Obviously some new algaerhithms are needed

Blog 4 Truckers Editorial Staff

Four months ago, in December of last year, Blog4Truckers published an article about a promising alternative to conventional diesel fuel. This was algae, which we jokingly called “pond scum.” Though our piece had the typically playful tone that so delights B4T readers, we were serious about the subject. Scientists, universities, investors and the federal government have all devoted considerable time and money to investigating algae as a source of green fuel. Our conclusion was that while “algae-diesel” was still several years away, it boded to be the salvation of the transportation industry in an oil-starved future.

A New Use for Old Pixels

Alert reader G. W. Warburst begs to differ. Professor Warburst is the retired Chair of the Department of Rumination at the noted University of Oxcart in New South Wales. Though the professor read and replied to our piece the same day it appeared, we received his letter only recently.
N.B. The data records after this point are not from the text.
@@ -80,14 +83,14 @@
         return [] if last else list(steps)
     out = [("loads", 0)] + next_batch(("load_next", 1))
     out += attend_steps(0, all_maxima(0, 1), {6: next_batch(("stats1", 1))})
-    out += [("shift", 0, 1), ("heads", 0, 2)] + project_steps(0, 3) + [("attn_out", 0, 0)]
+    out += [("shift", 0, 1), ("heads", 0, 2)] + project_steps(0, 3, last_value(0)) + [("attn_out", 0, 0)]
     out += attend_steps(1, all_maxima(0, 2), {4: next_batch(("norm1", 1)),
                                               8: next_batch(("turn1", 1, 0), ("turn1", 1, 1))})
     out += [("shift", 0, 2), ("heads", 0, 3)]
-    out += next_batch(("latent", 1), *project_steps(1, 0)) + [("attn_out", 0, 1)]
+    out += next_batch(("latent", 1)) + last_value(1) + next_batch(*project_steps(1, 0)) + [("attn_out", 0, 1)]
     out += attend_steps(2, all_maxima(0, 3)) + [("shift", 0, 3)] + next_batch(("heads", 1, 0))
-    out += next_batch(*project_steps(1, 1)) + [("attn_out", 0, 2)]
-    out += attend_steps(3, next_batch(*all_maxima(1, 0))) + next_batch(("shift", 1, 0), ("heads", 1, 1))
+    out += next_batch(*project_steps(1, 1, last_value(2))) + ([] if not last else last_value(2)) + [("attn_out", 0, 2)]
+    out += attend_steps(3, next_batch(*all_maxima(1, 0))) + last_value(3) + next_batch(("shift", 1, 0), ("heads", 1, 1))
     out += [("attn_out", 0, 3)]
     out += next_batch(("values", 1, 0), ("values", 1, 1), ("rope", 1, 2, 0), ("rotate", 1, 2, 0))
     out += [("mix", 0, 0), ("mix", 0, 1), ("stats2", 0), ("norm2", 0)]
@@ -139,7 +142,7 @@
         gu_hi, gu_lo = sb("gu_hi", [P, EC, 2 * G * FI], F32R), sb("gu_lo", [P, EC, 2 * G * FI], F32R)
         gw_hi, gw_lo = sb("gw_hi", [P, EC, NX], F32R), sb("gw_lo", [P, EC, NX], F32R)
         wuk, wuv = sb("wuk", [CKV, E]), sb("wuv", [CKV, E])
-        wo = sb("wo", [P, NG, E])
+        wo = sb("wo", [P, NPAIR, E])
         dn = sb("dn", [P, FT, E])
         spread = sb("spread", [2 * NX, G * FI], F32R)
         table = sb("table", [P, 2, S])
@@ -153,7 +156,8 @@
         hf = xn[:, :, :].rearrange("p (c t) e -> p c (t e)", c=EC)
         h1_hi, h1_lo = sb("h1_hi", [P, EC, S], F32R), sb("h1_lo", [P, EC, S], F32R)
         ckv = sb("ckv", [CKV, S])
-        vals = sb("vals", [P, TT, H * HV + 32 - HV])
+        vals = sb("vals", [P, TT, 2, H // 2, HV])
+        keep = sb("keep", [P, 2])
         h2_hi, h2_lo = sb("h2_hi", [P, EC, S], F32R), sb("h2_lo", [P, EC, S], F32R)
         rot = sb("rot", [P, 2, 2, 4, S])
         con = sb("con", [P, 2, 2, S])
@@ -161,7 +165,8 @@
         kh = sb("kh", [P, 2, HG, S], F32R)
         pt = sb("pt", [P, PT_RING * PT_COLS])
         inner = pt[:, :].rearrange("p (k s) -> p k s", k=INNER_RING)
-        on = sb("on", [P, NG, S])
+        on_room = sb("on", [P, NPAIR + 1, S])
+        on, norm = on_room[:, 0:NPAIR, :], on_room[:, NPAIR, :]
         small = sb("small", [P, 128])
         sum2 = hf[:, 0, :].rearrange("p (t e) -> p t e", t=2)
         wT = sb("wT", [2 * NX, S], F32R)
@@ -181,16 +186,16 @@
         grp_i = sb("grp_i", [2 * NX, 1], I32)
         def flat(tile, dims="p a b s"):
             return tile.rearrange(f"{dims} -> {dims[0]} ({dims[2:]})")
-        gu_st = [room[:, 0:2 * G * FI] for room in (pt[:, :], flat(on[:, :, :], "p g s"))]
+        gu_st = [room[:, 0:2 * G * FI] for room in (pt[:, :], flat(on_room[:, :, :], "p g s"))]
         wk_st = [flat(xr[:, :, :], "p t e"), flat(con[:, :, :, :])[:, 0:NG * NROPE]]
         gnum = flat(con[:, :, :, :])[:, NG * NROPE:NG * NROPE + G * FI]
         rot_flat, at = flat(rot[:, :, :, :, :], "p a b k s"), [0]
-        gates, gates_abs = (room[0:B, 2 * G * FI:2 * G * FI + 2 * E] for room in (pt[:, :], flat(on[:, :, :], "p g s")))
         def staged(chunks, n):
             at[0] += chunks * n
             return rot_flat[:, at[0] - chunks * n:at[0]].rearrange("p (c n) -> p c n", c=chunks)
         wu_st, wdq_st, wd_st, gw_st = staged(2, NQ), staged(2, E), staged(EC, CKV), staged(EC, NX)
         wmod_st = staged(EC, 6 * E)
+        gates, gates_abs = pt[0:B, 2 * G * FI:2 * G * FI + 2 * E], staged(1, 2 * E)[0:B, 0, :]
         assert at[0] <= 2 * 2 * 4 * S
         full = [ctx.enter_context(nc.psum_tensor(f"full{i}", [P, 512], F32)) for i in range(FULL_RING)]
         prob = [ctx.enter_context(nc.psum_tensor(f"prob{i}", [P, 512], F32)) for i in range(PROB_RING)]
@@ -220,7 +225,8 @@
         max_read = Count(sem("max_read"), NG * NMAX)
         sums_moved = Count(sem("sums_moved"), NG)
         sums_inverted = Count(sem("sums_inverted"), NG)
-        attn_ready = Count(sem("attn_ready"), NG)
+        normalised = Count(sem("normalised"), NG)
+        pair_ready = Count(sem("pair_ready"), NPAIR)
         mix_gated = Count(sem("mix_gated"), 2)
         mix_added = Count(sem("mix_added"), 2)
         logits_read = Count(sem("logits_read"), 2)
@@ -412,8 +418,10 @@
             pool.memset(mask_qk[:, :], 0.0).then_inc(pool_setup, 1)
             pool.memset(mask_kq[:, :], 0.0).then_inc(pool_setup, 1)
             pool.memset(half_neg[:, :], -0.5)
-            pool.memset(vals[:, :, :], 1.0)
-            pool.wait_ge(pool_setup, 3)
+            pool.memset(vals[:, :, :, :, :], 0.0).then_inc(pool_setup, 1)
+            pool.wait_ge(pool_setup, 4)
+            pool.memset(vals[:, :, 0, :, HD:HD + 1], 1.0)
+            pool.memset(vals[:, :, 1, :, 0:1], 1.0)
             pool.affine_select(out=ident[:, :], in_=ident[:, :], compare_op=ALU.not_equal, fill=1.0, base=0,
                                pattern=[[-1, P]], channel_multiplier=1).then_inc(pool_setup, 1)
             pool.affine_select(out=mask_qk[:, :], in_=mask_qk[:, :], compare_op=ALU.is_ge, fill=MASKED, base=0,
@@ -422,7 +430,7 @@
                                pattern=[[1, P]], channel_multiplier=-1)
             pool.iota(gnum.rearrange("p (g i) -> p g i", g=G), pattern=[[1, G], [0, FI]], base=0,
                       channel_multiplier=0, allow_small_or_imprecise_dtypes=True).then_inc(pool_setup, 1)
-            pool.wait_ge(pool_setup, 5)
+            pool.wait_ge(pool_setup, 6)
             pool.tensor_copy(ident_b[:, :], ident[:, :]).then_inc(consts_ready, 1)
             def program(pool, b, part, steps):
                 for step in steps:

A bit of explanation may be in order. Having left the campus town of Oxcart, Professor Warburst and his wife Adelaide moved to the retirement community of Drifty Dunes, located in the Great Sandy Desert of Western Australia. For reasons he chooses not to disclose, the professor suspects both his email and conventional mail are monitored by the notorious ASP (Australian Secret Police), forcing him to deliver his communications through ingenious but round-about ways. In this case, he entrusted his reply to a sundowner family driving sheep to Melbourne, who in turn passed it on to… well, the point is that we got it only now.

“Dear Blithering Idiots,” began the professor with refreshing forthrightness. We read on eagerly, anticipating a spirited counter-argument to our column. We were not disappointed. (Although in our opinion the professor overstepped when he expressed regret that B4T was not a paper publication so that it could be put to use in his WC.)

Greenfuel’s Grim Fate

In short form, the professor’s thrust is that biofuels, algae in particular, will not deliver us from the impending global oil crisis. To quote:

“Did you drongos, in your fifteen minutes of research, bother to check out a company called Greenfuel Technologies? Have you even heard of it?”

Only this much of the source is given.